Em meados da década de 1950, um químico dos EUA, Charles Keeling, convenceu diversos financiadores de ciência de seu país da importância de se ter uma medida precisa da concentração de CO² na atmosfera. Mas essa não era uma tarefa fácil nem barata, e foi preciso buscar lugares isolados para evitar fontes de contaminação. Na Antártica, Keeling coletou dados que pareciam confirmar o aumento anual da quantidade desse gás de efeito estufa. Como à época os recursos financeiros não abundavam, a investigação só não foi encerrada graças ao orçamento da National Science Foundation (engordado por temores da Guerra Fria), que permitiu a Keeling continuar suas pesquisas no Muana Loa, um vulcão extinto no Havaí.

Os dados arregimentados começaram a contar uma história extraordinária. A concentração de CO² na atmosfera crescia ano após ano, e logo a chamada curva de Keeling, ascendente, era citada no mundo todo e acabou por se tornar um dos símbolos do movimento pela preservação do clima. Quem digitar no perfil de Twitter que nasceu em 316 ppm (partes por milhão), por exemplo, que é o meu caso, estará se referindo aos dados de Keeling e ao ano de 1958. Hoje as medições em Muana Loa estão a cargo do geoquímico Ralph Keeling, filho do pioneiro (morto em 2005). Os dados históricos e atuais podem ser consultados no site keelingcurve.ucsd.edu.

Arte ilustra a cientista Eunice Foote e quatro braços segurando frascos de vidro contendo imagens de vulcão, de geleiras, de água e de ar
Ilustração: Julia Jabur - Instituto Serrapilheira

Quando Charles Keeling se pôs a medir o CO² na atmosfera, sabia-se, ou pelos menos se imaginava, que o nível desse gás estivesse subindo, embora ainda não houvesse comprovação empírica. Ainda no século 19 o cientista sueco Svante Arrhenius já havia calculado o impacto teórico de um aumento de CO² na atmosfera. Spencer R. Weart, autor do excelente The Discovery of Global Warming, conta que nessa época alguns poucos cientistas começavam a entender que o clima havia mudado ao longo da história e buscavam explicações para a existência da idade do gelo, por exemplo.
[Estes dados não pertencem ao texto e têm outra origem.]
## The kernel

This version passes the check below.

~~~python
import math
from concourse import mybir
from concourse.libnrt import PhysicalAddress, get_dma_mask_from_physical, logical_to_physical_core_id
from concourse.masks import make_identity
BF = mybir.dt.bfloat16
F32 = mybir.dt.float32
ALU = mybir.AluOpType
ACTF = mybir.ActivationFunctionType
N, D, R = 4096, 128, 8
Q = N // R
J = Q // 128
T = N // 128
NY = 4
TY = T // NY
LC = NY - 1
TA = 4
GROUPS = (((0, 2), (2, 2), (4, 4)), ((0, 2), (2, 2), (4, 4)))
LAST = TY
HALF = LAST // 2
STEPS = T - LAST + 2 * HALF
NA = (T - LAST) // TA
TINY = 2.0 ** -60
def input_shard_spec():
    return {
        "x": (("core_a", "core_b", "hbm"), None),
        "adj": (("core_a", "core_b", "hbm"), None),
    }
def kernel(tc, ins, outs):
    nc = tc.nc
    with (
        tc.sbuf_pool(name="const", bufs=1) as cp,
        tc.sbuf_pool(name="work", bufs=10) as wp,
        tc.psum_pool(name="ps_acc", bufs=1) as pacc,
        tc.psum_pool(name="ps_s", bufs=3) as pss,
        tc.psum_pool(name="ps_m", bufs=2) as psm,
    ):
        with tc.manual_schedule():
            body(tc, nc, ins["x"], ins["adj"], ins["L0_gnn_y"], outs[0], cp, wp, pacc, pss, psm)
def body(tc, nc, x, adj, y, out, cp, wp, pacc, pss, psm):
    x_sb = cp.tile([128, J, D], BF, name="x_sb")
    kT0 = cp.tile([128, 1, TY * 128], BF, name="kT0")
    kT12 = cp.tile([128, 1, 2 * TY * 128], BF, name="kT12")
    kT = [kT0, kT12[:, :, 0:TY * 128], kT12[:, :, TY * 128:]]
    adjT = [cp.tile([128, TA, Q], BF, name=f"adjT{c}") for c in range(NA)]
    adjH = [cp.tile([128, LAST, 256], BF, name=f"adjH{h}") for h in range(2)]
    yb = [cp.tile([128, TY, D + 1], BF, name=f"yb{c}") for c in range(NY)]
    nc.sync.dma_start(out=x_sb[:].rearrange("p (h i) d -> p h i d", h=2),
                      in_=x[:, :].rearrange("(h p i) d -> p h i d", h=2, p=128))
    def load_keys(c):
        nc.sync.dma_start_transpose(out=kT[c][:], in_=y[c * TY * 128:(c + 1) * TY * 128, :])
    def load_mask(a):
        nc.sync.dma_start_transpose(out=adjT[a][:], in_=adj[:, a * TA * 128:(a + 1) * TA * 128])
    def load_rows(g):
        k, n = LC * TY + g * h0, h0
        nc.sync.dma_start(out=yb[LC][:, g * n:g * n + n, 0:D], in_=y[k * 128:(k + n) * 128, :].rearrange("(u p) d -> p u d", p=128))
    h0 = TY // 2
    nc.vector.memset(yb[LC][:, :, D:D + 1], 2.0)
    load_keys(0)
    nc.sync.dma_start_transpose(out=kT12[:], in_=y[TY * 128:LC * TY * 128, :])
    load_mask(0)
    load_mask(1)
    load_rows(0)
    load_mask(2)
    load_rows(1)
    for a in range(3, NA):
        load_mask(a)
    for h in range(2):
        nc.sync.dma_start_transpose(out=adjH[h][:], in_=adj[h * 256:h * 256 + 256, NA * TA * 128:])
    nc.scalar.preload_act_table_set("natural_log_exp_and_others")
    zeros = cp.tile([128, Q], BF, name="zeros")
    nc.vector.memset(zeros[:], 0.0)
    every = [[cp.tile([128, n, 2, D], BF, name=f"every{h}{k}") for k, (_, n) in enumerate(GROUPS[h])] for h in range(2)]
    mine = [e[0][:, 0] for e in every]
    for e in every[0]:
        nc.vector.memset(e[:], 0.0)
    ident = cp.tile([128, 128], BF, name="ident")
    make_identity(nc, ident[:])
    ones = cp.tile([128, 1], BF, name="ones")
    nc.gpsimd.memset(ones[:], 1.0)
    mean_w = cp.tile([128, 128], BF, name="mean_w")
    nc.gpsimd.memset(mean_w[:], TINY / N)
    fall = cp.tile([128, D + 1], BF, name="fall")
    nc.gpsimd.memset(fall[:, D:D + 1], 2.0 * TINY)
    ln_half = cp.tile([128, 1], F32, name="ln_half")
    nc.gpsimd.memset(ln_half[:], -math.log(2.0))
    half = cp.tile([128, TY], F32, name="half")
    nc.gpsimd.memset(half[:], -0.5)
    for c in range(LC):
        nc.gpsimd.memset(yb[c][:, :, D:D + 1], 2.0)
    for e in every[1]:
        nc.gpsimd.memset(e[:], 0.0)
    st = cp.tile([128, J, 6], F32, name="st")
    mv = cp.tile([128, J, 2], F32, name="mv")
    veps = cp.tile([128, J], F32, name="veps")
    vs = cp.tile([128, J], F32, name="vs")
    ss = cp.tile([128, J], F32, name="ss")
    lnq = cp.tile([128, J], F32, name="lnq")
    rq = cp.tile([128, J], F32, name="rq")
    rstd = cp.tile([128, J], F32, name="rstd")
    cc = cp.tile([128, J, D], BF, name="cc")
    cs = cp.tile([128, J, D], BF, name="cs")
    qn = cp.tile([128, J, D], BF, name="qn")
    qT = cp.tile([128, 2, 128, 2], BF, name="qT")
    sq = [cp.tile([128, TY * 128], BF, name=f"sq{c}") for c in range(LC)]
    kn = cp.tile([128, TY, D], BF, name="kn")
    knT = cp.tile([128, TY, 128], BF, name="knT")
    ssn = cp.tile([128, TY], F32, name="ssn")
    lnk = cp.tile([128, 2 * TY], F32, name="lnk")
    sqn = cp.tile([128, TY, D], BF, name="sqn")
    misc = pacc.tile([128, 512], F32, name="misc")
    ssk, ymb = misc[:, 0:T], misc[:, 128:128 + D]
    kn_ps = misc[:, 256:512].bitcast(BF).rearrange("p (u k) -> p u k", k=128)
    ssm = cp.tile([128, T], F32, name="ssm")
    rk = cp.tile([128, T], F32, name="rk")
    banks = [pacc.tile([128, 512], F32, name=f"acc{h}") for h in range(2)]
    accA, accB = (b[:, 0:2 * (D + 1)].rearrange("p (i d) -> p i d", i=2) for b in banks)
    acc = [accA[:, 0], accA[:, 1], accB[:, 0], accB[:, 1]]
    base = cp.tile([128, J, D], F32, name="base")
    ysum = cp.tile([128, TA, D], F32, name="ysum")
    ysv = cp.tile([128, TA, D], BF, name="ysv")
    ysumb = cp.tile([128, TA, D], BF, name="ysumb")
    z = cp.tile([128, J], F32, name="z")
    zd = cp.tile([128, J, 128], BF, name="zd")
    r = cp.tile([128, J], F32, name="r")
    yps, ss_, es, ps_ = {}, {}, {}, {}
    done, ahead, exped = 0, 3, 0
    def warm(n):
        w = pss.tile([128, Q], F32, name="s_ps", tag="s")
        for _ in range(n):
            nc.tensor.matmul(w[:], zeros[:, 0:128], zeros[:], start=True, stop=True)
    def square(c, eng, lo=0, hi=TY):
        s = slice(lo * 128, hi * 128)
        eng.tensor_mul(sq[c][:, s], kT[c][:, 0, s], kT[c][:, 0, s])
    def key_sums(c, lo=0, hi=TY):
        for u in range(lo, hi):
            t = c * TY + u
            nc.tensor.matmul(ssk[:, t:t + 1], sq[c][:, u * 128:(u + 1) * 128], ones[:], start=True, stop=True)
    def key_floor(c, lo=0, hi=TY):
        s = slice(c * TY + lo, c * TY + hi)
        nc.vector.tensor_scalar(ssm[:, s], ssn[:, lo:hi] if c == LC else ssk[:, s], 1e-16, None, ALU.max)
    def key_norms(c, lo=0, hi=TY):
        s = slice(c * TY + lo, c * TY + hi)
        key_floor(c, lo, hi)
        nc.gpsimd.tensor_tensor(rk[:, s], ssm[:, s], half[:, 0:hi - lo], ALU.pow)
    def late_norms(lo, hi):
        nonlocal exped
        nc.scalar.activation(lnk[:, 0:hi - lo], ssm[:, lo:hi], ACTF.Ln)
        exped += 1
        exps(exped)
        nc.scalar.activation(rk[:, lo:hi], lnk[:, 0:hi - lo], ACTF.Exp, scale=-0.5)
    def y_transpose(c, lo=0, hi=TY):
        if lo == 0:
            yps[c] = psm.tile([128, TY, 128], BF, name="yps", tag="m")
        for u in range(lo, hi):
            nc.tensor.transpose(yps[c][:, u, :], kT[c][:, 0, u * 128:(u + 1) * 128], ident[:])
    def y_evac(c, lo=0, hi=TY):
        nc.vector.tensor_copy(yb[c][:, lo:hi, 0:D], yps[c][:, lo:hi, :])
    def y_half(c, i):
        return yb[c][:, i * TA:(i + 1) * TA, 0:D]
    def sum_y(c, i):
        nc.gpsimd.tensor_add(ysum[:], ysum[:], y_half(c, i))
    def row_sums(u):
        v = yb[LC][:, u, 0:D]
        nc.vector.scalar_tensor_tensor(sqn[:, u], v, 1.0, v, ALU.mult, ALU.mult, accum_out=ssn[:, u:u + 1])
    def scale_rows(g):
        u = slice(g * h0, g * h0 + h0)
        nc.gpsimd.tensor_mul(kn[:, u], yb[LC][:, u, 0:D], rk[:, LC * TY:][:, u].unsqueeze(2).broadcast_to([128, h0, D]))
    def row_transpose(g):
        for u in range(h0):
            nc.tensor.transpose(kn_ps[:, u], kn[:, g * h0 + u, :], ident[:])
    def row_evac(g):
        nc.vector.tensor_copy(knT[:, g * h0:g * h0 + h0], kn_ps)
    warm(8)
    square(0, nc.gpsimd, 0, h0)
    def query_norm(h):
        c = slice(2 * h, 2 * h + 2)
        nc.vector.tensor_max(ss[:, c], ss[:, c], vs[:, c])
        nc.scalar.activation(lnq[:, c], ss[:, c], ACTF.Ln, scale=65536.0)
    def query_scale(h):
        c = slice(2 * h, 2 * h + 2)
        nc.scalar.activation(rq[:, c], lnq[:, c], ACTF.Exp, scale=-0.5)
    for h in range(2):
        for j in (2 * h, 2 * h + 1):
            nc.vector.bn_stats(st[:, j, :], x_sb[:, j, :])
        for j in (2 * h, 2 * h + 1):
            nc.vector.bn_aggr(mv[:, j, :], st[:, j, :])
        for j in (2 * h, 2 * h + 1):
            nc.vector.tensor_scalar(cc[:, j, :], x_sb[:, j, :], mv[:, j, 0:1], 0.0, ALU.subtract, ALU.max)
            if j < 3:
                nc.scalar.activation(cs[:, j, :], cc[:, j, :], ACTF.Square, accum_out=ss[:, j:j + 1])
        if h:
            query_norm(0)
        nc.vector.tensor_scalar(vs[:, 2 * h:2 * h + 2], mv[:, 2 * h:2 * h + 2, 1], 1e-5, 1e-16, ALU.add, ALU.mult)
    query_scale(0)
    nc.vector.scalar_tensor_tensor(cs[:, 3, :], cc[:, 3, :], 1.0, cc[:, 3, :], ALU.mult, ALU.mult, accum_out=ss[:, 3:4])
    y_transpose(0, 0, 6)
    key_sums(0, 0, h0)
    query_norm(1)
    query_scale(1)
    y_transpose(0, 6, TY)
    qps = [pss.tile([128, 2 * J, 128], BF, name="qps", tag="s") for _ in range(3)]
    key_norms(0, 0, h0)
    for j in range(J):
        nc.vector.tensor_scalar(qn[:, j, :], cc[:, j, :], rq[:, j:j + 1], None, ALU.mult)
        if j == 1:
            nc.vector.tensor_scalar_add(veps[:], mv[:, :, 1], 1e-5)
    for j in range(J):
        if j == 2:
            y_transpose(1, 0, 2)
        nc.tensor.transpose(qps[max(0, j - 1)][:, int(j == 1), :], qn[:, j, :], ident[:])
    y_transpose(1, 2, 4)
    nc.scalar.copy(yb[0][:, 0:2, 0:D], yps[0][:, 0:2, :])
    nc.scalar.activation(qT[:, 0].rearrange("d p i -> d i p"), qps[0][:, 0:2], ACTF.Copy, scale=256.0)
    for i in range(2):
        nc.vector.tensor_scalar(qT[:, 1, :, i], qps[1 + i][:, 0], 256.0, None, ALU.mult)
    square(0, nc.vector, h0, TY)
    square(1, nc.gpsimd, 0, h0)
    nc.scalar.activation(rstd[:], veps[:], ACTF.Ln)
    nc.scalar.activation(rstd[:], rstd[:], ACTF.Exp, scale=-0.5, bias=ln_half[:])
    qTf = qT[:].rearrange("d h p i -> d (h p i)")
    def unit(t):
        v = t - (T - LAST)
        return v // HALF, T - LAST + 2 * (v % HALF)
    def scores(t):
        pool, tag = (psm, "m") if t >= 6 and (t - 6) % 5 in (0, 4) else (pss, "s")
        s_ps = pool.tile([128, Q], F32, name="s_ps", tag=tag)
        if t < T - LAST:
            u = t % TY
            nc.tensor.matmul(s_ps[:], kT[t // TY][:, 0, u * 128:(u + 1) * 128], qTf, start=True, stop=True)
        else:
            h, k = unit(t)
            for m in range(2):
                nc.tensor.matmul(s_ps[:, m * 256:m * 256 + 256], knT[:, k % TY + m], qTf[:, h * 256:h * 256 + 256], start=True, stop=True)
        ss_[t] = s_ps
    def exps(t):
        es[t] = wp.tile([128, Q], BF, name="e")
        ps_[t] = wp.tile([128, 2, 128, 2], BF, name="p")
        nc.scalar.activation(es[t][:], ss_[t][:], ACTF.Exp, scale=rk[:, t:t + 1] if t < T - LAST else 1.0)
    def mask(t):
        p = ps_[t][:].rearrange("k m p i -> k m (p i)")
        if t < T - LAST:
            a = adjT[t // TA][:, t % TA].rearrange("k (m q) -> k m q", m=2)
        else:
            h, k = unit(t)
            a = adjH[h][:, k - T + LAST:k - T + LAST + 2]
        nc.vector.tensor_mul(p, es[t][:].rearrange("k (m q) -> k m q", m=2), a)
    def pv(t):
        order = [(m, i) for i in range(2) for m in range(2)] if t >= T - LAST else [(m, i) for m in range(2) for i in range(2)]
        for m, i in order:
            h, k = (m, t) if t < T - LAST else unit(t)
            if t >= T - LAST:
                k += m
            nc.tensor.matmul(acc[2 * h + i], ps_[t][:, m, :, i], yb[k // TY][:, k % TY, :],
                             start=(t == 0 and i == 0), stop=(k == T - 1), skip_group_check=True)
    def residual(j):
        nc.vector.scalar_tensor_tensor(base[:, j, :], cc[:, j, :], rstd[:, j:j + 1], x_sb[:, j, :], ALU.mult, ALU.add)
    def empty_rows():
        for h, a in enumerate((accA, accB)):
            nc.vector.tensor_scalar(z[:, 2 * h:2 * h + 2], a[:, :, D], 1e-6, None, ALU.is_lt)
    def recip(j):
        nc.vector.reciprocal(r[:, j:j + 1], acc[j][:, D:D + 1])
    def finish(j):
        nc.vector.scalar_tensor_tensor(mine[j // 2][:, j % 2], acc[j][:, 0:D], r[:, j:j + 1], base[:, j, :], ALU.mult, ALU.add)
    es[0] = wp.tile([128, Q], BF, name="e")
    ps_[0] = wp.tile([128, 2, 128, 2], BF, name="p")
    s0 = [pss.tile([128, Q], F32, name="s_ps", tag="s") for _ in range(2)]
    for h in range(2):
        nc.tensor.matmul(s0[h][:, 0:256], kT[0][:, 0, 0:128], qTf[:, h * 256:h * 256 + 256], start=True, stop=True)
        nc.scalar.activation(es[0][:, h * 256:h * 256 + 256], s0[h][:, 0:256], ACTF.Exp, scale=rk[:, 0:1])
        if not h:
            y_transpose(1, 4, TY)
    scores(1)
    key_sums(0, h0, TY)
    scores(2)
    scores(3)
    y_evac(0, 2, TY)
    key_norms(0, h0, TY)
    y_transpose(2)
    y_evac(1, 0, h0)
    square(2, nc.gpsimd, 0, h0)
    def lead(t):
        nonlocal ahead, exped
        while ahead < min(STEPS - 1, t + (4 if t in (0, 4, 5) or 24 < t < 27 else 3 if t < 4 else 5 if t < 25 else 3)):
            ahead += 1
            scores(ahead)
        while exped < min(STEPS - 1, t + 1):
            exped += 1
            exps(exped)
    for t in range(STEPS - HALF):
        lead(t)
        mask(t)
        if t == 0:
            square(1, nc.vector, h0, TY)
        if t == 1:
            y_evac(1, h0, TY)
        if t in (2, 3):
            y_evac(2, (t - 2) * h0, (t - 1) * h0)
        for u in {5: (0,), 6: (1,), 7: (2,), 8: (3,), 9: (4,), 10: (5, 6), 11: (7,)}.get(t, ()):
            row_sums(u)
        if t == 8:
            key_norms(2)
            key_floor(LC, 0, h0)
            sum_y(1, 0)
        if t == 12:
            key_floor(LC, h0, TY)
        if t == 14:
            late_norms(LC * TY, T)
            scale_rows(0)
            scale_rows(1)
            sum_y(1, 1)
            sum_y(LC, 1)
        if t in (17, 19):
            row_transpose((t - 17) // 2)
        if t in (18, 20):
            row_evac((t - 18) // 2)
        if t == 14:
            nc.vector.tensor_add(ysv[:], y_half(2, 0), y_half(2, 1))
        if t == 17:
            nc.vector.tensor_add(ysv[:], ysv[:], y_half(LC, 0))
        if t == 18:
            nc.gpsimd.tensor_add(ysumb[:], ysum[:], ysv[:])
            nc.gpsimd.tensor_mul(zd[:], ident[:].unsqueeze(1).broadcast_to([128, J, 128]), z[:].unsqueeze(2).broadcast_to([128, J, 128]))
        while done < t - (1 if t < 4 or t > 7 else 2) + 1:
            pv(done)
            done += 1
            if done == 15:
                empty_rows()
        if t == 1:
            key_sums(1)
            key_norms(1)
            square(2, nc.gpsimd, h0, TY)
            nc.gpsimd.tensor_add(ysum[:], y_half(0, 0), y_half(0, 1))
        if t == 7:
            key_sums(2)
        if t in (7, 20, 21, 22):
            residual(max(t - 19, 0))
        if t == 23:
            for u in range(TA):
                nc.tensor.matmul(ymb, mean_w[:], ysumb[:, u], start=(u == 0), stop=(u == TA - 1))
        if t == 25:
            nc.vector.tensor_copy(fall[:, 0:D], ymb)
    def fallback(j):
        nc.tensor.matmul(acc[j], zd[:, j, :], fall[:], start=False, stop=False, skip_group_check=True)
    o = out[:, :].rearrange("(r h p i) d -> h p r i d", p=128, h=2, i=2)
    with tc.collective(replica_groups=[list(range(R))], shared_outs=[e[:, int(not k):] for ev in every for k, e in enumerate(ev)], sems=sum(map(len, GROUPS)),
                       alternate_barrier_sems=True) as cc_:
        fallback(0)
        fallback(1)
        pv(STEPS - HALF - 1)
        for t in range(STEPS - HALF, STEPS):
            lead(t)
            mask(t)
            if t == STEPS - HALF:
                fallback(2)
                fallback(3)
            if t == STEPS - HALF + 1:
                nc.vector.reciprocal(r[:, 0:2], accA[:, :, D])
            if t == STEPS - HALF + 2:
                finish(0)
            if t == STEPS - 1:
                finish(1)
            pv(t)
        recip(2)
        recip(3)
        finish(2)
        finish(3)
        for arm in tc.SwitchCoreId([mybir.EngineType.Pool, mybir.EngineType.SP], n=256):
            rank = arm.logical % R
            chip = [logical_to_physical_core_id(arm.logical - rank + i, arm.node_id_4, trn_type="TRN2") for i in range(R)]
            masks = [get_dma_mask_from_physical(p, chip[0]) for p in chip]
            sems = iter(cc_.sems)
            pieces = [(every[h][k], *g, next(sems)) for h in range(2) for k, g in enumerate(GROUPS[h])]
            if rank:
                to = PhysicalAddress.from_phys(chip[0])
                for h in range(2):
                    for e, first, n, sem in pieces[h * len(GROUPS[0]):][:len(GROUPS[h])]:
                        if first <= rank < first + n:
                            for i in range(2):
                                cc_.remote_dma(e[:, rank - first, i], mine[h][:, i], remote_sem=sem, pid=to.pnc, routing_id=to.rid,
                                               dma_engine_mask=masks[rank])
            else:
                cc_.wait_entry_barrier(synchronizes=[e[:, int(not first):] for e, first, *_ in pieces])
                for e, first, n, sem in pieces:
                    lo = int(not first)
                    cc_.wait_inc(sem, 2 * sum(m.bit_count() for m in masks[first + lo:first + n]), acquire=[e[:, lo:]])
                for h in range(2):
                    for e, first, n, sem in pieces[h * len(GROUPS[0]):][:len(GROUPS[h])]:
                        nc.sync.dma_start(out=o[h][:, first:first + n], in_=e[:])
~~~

Arrhenius estimou que uma queda pela metade do nível de CO² na atmosfera poderia esfriar a temperatura média do planeta em cinco ou seis graus centígrados. Depois de meses de cálculos à mão, ele concluiu que dobrar o nível de CO² — fosse pela queima de carvão que já se iniciara industrialmente, fosse por uma série hipotética de erupções de vulcões — poderia elevar a temperatura em igual medida. Diz-se que a iniciativa de realizar cálculos tão trabalhosos foi uma tentativa de esquecer sua separação – sua mulher o abandonara e levara com ela o único filho do casal, provocando no cientista uma tristeza imensa.

De qualquer forma, o aquecimento global provocado pela queima de carvão não estava entre as preocupações de Arrhenius. Fazia muito frio na Suécia de então e, como todos à época, o cientista pressupunha que qualquer avanço tecnológico seria benéfico para a humanidade.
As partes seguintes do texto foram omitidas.